Figure 2

Hierarchical representation of the 35 real-world PSN sets that we use. Each oval shape represents a PSN set. The top line in the given oval indicates the name of the PSN set. The bottom line in the given oval contains two numbers represented as “x; y”, where x is the number of categories (labels) that are present in the PSN set and y is the number of PSNs averaged over all categories in the PSN set.
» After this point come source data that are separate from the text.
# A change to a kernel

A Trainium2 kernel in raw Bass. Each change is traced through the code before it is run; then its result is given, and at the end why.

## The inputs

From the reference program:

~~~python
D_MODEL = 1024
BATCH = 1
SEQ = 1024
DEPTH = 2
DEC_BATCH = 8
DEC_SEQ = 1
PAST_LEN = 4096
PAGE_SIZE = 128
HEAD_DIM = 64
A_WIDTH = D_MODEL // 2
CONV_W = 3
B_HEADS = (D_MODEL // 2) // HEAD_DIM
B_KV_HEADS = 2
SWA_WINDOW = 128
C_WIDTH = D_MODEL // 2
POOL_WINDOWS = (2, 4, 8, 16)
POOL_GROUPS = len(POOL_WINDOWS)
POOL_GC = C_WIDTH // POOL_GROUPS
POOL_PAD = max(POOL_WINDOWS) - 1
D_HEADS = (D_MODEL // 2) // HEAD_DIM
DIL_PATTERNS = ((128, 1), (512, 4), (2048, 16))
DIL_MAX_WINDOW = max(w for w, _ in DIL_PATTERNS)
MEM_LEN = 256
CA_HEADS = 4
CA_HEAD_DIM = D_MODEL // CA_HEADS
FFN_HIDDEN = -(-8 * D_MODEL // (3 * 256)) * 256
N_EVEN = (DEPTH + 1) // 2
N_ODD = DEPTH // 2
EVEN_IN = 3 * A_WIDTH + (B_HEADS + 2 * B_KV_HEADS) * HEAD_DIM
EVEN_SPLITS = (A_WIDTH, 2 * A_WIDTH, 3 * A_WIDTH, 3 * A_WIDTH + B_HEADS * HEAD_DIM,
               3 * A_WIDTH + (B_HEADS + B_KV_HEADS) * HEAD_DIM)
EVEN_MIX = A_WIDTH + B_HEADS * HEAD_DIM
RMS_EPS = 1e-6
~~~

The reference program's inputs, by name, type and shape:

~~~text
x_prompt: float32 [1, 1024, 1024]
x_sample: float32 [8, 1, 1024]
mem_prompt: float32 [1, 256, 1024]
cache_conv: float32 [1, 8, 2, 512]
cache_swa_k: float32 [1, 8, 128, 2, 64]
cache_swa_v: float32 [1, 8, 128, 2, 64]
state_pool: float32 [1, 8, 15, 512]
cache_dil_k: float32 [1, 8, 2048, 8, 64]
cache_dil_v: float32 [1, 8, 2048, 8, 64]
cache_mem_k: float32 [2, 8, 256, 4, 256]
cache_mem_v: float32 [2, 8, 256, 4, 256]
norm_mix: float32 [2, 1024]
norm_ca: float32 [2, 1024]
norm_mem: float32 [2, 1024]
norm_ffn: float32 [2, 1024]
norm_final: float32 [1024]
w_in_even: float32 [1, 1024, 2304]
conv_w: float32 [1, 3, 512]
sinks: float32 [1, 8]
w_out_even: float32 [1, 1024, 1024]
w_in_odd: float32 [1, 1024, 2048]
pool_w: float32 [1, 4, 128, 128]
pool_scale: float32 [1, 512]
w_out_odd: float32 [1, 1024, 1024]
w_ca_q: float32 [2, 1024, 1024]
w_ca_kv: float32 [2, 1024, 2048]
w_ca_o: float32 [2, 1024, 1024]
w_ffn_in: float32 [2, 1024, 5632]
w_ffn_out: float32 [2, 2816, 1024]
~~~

For example, for the CATH database, PSN set CATH-primary has three categories, which on average have 3,170 PSNs. All of the PSN sets at a given level form a PSN set group (see Methods). For example, PSN sets CATH-primary and SCOP-primary form PSN set group 1. A given category of a PSN set in group \(i\) may be present as a PSN set in group \(i+1\). For example, each of the categories of PSN set CATH-primary (in group 1), i.e., \(\alpha \), \(\beta \), and \(\alpha /\beta \), is present as a PSN set in group 2 as CATH-\(\alpha \), CATH-\(\beta \), and CATH-\(\alpha /\beta \). Note that since we select a PSN set if and only if it has at least two categories each with at least 30 PSNs (see Methods), not all of the categories of a PSN set in group \(i\) are necessarily present as PSN sets in group \(i+1\). For example, PSN set CATH-\(\alpha \) has four categories in group 2, but only two of its categories exist as PSN sets in group 3, namely CATH-1.10 and CATH-1.20. Also note that because of our PSN set selection criterion, it is not necessary that a PSN set in group \(i+1\) has to be present as a category of a PSN set in group \(i\). For example, PSN set CATH-3.20.20, which is present in group 4, is not present as a category of any PSN set in group 3. This is because CATH-3.20 contains only one category that has at least 30 PSNs (i.e., 3.20.20) and hence, CATH-3.20 is not considered as a PSN set in our analysis.